Он вырастал, и остальные сущности, казалось, кланялись ему в почтительном приветствии, и он услышал хор из песнопений, стенаний и восклицаний, который усиливался, превозмогая басовый рокот ужаса и гнева, тщетно пытавшийся заглушить чистые высокие голоса триумфа и надежды.

Он продолжал расти сквозь звенящую мерцающую черноту.

И тут к нему возвратилось зрение, и он вернулся на красный ковер в салоне плавучего дома его отца.

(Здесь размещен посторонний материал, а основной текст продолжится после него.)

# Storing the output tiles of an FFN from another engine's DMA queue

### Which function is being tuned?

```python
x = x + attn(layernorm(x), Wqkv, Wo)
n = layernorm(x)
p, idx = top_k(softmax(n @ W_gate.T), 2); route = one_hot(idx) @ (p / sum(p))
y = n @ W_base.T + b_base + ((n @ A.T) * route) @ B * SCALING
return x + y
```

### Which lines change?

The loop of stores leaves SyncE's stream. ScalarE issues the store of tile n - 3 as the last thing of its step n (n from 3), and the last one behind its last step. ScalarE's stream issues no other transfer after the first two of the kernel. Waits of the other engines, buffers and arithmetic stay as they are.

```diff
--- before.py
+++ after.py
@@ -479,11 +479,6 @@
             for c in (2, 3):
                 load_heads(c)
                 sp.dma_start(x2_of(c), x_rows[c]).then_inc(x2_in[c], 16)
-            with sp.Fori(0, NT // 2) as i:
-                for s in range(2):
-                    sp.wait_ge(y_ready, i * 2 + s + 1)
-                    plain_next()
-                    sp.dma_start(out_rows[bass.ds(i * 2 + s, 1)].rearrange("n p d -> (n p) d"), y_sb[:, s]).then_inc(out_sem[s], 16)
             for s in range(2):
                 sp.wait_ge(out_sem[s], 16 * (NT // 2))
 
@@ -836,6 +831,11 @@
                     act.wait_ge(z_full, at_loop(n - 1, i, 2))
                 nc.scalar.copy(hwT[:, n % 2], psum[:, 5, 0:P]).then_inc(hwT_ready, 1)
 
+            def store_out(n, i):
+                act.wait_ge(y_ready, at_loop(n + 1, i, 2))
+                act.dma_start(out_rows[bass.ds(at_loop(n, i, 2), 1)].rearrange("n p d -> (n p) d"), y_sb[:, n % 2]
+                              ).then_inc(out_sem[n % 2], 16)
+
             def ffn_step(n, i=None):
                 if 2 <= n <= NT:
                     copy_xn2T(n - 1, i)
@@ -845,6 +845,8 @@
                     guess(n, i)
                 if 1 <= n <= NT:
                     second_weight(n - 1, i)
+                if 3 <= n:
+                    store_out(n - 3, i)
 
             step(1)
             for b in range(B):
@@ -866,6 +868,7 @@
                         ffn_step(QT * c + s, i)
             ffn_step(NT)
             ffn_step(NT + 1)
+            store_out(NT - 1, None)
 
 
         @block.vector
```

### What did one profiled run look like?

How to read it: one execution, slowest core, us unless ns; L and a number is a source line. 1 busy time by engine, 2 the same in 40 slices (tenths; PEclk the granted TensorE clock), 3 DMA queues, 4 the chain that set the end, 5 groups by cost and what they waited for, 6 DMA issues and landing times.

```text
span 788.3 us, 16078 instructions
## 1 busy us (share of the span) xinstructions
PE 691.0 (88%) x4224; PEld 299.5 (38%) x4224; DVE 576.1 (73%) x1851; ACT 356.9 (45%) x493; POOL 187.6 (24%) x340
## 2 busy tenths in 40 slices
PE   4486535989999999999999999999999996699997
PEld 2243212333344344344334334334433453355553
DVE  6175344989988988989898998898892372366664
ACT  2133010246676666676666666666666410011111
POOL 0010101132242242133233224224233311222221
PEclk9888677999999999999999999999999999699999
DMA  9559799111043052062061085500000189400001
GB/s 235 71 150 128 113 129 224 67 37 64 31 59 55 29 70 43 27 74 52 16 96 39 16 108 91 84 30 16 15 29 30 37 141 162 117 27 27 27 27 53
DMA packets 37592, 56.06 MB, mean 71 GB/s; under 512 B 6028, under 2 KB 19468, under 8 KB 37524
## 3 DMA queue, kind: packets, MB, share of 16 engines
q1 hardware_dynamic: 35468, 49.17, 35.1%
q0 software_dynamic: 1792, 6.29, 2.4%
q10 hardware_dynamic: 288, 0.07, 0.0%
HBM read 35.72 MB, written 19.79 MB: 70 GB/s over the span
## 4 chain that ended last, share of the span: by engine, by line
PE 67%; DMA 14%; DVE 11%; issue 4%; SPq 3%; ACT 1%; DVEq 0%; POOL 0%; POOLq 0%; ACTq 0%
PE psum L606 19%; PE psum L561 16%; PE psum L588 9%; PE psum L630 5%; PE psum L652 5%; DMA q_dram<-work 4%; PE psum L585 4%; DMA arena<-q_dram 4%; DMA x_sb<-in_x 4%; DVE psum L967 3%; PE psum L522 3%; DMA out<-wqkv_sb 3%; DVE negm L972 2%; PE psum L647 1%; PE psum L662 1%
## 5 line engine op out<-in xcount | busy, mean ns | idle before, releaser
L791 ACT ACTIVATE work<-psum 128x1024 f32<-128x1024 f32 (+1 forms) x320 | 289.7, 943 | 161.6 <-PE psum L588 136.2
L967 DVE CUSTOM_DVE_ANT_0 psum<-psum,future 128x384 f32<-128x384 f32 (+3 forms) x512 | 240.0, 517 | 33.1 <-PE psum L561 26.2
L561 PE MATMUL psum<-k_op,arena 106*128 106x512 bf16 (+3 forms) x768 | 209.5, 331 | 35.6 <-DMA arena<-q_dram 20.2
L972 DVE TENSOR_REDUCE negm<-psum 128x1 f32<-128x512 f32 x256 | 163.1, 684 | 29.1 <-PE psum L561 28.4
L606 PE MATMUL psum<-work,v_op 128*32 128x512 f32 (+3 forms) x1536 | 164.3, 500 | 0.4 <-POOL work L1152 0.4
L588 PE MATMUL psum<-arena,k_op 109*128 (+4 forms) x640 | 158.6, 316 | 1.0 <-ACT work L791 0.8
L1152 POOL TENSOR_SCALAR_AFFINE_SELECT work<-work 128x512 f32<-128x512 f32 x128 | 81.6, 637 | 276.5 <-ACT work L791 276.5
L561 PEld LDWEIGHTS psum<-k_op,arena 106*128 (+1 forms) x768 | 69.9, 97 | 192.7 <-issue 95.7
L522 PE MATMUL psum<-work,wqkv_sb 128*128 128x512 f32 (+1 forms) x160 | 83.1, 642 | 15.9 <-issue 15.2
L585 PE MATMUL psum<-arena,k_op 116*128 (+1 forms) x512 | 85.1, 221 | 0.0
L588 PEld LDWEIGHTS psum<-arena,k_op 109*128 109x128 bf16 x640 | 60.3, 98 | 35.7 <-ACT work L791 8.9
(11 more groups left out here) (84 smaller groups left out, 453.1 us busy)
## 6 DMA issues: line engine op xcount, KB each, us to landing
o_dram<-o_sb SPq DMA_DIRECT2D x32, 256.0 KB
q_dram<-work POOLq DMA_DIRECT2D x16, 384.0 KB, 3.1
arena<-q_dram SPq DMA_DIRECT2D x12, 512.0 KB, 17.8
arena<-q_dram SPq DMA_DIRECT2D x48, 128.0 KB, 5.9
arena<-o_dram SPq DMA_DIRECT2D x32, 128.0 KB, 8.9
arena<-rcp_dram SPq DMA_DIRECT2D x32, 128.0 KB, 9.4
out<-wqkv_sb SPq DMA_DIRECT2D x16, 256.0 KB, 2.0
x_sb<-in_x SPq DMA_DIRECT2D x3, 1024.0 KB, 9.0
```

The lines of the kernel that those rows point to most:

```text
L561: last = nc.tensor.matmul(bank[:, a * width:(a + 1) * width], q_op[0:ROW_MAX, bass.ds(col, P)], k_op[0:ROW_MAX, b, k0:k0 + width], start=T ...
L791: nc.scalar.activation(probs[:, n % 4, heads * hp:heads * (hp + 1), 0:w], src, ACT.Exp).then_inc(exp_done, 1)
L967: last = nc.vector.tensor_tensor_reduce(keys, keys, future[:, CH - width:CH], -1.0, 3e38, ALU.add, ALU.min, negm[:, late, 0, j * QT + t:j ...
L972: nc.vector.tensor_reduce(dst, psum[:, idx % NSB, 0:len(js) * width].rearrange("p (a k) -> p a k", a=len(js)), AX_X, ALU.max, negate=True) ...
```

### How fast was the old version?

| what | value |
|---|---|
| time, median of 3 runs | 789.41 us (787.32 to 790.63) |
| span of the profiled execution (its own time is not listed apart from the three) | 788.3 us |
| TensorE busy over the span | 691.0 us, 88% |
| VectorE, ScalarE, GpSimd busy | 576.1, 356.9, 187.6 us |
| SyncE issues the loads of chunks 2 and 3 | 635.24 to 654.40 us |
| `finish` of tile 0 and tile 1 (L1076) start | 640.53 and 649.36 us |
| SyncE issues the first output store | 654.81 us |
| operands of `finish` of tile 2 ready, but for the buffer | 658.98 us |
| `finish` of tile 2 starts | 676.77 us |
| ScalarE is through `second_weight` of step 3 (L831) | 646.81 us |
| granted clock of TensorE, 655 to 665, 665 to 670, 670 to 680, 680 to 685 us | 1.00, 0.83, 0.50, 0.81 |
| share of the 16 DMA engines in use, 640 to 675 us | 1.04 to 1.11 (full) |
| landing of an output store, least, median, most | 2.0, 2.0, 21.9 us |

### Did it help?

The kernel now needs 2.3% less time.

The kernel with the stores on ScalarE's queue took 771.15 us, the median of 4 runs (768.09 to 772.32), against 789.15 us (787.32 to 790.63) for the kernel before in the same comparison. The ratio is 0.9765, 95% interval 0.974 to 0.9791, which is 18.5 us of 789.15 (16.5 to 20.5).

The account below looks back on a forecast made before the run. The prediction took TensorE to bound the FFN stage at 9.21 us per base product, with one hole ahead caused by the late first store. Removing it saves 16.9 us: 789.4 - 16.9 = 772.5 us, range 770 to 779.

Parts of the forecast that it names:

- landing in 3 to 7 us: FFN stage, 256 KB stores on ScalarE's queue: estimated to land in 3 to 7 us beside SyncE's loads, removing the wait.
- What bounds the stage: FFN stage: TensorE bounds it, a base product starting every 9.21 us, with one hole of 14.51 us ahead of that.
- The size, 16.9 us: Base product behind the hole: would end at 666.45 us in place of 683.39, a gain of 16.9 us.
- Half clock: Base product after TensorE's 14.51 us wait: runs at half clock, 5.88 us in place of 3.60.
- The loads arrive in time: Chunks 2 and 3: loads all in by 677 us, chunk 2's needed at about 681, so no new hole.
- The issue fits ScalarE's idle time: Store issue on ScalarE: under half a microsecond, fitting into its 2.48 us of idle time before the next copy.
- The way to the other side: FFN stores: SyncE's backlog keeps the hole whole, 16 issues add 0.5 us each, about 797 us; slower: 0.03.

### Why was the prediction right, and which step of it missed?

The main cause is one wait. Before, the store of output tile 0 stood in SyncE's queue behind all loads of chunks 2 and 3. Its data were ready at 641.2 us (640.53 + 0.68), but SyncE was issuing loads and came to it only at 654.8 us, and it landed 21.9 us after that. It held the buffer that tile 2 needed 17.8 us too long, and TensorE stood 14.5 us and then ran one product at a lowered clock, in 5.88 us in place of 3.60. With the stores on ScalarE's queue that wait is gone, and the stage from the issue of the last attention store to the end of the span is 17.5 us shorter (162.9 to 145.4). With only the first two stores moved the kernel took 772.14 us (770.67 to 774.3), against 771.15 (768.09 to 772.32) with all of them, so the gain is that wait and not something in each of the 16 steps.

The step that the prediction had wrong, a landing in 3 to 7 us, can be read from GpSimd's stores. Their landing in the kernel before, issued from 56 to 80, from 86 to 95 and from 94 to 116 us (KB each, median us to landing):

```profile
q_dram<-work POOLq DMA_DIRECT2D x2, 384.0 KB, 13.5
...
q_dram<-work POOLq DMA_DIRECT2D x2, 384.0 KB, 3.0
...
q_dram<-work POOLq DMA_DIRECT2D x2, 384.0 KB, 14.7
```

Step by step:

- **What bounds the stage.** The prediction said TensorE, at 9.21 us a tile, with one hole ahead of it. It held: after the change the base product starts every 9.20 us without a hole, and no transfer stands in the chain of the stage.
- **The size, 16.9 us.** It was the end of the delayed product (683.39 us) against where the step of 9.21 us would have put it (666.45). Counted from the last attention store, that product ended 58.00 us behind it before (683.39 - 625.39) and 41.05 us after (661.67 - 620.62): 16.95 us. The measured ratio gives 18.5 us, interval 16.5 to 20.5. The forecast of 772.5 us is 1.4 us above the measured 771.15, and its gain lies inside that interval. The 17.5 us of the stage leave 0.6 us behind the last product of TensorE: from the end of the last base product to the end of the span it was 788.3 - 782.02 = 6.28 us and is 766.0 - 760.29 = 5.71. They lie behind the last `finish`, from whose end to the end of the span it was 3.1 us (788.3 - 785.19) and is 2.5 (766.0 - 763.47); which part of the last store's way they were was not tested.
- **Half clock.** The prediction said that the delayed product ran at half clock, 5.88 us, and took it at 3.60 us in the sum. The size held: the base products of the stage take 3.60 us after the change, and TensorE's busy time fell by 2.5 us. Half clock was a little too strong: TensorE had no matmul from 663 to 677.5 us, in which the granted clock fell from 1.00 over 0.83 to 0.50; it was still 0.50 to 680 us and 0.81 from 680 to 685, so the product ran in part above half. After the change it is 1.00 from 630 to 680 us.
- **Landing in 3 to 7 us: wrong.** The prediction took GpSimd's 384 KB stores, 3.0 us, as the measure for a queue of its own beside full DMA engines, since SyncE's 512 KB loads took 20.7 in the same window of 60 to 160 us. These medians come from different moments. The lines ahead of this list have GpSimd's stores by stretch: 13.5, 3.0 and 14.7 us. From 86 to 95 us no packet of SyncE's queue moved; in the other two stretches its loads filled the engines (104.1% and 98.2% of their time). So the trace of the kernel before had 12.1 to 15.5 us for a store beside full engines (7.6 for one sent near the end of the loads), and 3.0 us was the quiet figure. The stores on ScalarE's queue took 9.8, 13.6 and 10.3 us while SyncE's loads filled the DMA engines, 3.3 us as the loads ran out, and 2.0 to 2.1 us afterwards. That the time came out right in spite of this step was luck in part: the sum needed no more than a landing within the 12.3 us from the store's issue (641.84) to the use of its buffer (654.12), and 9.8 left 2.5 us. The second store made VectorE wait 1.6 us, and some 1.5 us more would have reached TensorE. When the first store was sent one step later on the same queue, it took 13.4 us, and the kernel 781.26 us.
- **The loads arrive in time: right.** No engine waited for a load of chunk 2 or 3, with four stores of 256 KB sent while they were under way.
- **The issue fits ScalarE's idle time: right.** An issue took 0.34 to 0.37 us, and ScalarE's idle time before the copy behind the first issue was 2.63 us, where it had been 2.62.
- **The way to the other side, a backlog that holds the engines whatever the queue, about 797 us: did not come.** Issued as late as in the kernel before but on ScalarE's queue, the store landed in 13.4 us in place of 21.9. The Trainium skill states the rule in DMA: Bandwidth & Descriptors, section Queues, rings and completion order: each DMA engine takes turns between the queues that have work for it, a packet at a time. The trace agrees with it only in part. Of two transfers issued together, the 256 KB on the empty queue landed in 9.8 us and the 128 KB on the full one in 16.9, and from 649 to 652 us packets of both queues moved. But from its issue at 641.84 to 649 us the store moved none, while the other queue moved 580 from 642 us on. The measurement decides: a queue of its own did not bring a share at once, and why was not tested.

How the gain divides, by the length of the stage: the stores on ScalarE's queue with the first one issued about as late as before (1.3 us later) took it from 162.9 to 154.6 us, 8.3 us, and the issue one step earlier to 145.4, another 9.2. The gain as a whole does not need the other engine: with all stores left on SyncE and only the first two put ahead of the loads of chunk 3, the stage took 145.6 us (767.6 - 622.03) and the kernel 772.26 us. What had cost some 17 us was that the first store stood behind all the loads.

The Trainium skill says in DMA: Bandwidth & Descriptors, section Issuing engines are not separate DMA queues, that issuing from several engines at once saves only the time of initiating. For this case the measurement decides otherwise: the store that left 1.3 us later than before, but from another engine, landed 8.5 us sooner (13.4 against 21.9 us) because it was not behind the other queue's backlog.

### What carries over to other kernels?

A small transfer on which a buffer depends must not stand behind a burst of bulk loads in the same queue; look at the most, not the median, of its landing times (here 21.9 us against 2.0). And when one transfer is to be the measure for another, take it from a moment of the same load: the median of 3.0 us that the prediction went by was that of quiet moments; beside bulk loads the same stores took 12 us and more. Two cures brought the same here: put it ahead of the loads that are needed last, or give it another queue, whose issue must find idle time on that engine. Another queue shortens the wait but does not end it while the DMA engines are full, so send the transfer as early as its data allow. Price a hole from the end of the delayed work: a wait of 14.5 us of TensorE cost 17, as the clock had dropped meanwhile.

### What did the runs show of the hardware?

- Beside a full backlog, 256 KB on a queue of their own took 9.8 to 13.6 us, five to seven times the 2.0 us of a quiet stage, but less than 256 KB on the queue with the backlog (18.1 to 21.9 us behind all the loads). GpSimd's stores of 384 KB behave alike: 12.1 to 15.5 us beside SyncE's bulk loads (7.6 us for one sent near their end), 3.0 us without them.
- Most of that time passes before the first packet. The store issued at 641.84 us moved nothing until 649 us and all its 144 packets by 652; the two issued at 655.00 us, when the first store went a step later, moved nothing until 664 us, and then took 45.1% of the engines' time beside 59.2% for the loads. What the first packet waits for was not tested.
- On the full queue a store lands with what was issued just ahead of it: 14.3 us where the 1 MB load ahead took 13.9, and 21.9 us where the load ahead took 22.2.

«Аминокислотник» ткнул сигарету в пепельницу и сделал еще шаг.

Тело Ханари, с лица которого вдруг исчезло всякое выражение, качнулось и сделало шаг назад, чтобы удержать равновесие.

– Нет! – вдруг завизжал Доктор Протечка во внезапном приступе паники. – Только не это, я люблю жизнь, интимную жизнь? Любимую жену? Сожгла мой «Шевроле», увезла моего сына – это она, жена. – Старик сидел с закрытыми глазами и тяжело дышал, и Крейн заметил, что он снова намочил штаны. – Я не утону во всем этом, – выкрикнуло тело Доктора Протечки, – я могу собраться с мыслями. – Он снова умолк, и Крейн испугался, что Леон действительно сумеет преодолеть старческое слабоумие этого тела и вновь перескочить в стоявшего с пустыми глазами Ханари. – Я соберу эти… я знаю, что… карты, я рассыпал их. Ну, на самом деле, я их бросил.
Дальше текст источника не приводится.